>>223
 なので、新海誠としては、それまでの宇宙モノとかを合わせた集大成としてやっているんですけど。
 この辺りの説明を全て諦めてまで、ベタな泣かせドラマに集中したというところが、
「すげえよ、新海! よく割り切ったな!」と思うんですけども(笑)。

 面白いのは、三葉の友達にテッシーという、ざっくばらんな男の子がいるんですけど。
 このテッシーは、最初、自転車に乗ってるんですね。テッシーはこの自転車を「行って来いや! この村を救って来い!」
みたいな感じで、三葉に貸してくれるんですよ。

 で、三葉はその自転車で走って行くんですけど、途中で転んで、自転車を壊してしまうんですね。
 なので、その後、瀧とクレーターで出会った後で、三葉はテッシーに「ごめん、自転車、壊しちゃった」って言うんですけど。
テッシーは「何のこと?」って言うんですよね。

 なぜ、ここで「何のこと?」と言ったのかというと、実は、瀧と三葉が出会った時に、もう時間軸全てが変わっちゃったんですね。
 テッシーが自転車に乗っていない世界にズレちゃってるんですよ。
 この世界では、テッシーは自転車に乗ってなくて、ずっとバイクに乗っている。その後、そのバイクを貸してくれたんですけど。
 ここからもわかる通り、実は、時間軸のズレというのは、かなり早い時点で行われているんですね。

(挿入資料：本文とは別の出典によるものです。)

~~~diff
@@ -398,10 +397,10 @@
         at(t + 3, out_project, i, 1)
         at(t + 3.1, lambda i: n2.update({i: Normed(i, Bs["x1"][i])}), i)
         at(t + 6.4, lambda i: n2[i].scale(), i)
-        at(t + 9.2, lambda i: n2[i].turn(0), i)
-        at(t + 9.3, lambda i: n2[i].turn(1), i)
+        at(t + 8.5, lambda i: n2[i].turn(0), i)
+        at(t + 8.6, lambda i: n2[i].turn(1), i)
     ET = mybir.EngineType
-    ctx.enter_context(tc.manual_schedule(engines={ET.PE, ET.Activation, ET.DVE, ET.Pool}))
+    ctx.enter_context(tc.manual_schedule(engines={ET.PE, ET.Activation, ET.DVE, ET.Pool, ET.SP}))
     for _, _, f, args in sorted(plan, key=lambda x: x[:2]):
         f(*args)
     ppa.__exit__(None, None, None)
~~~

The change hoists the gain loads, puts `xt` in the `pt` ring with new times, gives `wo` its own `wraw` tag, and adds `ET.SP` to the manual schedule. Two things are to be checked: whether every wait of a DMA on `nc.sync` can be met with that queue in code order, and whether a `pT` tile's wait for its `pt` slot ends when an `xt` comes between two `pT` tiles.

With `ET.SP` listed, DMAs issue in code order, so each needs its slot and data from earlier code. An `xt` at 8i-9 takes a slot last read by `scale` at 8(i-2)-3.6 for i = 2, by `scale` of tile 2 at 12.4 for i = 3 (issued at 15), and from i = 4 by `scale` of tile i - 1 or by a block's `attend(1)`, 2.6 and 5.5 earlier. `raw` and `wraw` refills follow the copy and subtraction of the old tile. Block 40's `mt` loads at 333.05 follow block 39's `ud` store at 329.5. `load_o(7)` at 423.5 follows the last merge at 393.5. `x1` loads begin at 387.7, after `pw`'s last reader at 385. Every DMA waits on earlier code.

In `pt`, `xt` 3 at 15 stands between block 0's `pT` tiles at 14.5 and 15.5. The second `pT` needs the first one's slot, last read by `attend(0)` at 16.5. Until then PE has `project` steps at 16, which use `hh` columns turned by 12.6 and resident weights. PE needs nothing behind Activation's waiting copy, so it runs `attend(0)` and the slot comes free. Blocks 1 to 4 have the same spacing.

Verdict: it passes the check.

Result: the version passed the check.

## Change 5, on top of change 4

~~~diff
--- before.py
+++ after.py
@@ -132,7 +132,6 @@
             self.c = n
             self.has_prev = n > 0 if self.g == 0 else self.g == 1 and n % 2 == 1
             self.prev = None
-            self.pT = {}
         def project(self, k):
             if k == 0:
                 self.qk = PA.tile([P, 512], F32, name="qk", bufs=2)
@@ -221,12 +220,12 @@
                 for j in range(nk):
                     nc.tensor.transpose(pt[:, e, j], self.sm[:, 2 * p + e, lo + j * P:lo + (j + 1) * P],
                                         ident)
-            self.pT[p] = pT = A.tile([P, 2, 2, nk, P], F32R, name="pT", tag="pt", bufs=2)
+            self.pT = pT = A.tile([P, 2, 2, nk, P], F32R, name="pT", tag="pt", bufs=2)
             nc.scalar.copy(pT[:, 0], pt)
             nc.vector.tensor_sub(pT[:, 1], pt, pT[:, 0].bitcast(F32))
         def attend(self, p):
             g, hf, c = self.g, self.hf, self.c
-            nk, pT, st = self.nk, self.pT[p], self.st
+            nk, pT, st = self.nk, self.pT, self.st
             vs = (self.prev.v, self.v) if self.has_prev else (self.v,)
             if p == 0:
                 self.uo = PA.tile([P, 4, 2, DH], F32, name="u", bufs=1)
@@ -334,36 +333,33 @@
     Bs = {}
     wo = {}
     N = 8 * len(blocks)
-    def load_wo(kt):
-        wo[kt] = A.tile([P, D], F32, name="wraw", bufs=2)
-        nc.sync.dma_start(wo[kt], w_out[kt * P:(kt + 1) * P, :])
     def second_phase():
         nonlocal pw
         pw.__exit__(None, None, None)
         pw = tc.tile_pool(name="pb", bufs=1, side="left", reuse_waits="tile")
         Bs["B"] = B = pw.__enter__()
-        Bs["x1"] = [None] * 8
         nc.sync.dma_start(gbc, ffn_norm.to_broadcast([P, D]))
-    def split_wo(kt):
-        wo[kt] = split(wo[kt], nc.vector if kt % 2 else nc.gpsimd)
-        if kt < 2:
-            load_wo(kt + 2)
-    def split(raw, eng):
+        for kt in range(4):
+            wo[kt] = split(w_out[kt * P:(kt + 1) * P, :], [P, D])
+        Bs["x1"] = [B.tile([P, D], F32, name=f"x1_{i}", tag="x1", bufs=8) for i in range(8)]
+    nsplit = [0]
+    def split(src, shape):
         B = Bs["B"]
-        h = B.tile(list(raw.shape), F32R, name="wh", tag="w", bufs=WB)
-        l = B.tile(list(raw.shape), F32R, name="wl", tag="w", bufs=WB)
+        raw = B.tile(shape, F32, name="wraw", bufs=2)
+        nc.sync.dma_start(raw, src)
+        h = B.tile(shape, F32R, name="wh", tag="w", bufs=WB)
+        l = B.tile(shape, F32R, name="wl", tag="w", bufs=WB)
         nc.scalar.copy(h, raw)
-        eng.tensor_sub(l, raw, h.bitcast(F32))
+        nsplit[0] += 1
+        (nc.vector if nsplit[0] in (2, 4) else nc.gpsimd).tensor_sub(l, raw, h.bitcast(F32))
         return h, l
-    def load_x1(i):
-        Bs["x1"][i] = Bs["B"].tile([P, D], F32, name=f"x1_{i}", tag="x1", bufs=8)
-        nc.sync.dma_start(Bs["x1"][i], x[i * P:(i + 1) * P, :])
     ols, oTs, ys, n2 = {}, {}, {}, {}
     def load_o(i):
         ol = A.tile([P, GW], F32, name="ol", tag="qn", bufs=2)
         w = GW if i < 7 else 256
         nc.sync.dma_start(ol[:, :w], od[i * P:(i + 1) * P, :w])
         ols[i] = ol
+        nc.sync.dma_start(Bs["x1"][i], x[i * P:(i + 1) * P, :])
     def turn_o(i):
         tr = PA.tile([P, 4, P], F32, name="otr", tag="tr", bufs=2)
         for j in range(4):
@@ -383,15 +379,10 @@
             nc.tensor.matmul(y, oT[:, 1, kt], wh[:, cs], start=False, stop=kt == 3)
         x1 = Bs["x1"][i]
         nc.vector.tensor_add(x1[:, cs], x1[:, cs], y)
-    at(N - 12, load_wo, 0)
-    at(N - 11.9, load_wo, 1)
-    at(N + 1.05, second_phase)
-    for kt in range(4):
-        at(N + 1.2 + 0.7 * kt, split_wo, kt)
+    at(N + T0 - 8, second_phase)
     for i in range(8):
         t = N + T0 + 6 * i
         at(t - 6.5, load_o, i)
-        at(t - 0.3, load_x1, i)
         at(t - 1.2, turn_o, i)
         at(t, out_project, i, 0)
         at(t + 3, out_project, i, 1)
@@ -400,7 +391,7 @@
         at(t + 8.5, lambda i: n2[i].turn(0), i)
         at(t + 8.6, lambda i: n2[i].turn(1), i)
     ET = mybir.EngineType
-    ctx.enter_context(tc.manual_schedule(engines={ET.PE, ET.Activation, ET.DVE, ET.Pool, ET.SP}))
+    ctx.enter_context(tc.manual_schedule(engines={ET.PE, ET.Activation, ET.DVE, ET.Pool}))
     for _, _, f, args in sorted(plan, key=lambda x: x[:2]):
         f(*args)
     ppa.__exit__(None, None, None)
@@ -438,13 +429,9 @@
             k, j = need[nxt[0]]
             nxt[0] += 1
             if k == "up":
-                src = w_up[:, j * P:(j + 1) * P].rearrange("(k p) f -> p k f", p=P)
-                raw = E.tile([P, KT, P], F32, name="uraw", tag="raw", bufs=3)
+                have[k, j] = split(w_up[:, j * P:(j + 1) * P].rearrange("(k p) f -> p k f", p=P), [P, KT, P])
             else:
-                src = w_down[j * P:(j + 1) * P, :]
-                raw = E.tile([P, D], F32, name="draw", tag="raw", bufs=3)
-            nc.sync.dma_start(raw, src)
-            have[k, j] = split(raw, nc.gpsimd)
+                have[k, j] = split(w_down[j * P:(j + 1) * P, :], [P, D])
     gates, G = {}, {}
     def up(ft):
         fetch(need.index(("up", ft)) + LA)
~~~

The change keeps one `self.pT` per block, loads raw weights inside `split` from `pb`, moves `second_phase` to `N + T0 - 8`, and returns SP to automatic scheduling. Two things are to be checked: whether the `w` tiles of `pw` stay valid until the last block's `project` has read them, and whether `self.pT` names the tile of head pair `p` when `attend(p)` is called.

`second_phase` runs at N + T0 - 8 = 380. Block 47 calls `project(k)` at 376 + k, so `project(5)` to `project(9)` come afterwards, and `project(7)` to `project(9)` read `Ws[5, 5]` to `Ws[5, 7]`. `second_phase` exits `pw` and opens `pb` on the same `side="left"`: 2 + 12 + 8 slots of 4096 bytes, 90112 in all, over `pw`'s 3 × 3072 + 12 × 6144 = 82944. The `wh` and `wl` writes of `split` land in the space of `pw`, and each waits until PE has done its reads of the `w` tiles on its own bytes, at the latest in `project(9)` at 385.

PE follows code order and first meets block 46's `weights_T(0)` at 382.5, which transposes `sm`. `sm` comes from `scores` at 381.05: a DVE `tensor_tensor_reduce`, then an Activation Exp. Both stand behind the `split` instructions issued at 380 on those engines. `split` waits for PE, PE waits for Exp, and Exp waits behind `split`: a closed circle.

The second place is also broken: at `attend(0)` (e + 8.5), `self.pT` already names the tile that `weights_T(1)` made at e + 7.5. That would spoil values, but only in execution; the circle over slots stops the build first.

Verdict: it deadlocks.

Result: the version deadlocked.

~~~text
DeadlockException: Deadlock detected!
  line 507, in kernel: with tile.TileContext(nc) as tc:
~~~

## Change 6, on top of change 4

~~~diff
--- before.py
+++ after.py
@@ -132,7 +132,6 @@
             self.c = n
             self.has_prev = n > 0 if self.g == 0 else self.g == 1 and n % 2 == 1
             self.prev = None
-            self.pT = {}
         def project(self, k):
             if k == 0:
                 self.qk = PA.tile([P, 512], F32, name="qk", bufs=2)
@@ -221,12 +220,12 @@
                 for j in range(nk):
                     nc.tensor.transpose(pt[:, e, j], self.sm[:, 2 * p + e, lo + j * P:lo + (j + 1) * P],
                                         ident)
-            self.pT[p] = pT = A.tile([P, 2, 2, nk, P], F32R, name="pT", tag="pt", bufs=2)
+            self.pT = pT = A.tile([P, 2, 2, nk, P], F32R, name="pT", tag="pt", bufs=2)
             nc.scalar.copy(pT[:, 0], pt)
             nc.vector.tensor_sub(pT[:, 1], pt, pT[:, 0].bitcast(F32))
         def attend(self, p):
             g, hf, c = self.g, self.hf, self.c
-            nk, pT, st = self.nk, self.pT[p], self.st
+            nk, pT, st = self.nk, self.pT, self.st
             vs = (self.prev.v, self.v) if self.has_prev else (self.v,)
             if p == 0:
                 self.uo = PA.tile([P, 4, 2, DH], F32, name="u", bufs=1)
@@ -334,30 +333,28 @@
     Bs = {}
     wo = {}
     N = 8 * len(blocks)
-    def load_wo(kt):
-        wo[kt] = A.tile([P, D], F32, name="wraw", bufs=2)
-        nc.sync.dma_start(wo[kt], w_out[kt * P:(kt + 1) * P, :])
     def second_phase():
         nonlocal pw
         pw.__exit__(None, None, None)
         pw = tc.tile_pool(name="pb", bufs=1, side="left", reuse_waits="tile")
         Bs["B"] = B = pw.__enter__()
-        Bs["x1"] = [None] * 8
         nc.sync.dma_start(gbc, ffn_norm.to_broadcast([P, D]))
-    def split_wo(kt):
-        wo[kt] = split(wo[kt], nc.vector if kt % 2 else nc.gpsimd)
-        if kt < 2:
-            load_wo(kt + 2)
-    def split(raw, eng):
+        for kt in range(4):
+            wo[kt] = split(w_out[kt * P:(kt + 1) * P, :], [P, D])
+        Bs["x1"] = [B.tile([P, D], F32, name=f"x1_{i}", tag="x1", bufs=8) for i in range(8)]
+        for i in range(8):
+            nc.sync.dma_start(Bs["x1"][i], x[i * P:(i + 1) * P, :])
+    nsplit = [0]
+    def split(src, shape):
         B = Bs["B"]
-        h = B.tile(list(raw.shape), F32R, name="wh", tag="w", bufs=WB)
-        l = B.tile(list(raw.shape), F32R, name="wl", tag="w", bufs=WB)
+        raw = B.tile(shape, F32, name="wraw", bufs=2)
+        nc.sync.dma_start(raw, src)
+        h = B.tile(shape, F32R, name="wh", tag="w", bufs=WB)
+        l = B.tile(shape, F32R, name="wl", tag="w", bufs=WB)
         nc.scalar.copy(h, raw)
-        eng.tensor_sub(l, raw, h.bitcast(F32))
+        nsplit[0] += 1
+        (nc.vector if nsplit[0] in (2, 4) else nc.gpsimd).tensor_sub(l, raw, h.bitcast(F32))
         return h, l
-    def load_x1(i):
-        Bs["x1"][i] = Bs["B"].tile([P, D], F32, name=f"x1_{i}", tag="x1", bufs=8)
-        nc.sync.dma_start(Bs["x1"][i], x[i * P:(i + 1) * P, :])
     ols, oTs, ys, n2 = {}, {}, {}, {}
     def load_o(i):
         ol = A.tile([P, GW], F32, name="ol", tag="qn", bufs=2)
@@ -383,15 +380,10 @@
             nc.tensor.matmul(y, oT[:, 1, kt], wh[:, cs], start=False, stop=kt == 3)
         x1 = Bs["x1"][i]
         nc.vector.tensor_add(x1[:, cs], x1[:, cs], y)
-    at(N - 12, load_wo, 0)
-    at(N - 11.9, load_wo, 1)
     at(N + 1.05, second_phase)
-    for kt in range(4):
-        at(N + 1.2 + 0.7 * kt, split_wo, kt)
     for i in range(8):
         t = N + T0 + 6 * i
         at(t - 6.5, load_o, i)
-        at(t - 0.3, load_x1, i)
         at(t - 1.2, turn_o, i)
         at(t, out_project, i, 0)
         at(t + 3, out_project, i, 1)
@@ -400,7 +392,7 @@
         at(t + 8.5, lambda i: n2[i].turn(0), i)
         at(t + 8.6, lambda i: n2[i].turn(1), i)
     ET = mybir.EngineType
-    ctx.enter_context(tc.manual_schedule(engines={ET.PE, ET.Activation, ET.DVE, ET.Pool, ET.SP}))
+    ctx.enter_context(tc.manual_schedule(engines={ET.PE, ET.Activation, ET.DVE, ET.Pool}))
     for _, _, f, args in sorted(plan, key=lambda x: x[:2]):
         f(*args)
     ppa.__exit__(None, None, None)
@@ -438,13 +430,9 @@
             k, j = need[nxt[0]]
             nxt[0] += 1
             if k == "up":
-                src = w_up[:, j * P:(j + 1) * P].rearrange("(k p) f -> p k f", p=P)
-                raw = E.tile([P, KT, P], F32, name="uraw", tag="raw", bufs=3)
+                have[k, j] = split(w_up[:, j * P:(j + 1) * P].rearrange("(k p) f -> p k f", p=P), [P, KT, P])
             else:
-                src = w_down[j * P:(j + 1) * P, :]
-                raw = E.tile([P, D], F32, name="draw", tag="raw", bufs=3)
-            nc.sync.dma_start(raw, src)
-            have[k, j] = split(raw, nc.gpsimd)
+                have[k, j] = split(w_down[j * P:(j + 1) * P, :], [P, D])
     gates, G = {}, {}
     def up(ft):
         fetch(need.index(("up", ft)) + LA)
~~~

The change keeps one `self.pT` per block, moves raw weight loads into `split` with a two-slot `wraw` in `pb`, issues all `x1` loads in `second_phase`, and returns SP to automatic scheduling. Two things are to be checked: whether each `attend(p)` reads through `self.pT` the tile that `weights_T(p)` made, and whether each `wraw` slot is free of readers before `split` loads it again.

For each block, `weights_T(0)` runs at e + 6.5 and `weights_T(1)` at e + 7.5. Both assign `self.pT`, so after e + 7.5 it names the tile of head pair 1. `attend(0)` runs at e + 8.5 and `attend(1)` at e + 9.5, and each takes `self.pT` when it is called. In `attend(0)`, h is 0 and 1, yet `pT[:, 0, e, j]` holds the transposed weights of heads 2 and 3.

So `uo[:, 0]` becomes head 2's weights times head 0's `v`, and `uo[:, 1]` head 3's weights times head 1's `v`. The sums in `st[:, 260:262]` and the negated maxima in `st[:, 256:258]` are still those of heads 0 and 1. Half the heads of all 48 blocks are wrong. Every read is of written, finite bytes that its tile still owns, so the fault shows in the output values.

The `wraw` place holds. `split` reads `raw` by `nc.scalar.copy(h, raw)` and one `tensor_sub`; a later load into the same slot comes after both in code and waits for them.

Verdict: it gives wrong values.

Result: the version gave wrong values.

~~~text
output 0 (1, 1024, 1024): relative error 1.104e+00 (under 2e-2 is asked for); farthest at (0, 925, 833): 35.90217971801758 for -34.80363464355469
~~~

 まあ、でも、そこら辺の説明も全て抑えて、「もう描かなくてもいいや!」と排除して行って、
ベタなドラマにしているところが面白いと思いましたね。

 あとは、「ティアマト彗星の軌道が曲がっているように見えて、ちょっと変だ」というふうに、SF作家の山本弘さんが指摘されてて。
まあ、天文学的に考えればそうなんですけど。

 ここら辺も、作画ミスと考えることもできるんですけど。
その他にも、「いや、そうじゃなくて、これはこの星と星とが出会いたいからだ。作為的なリードなんだ」
というふうに考えることもできるんじゃないかと思ってました。
 まあ、99%作画ミスだと思いますけどね(笑)。

 そんな感じがしますということで、ロー・ドラマの名作、『君の名は。』の話はここまでです。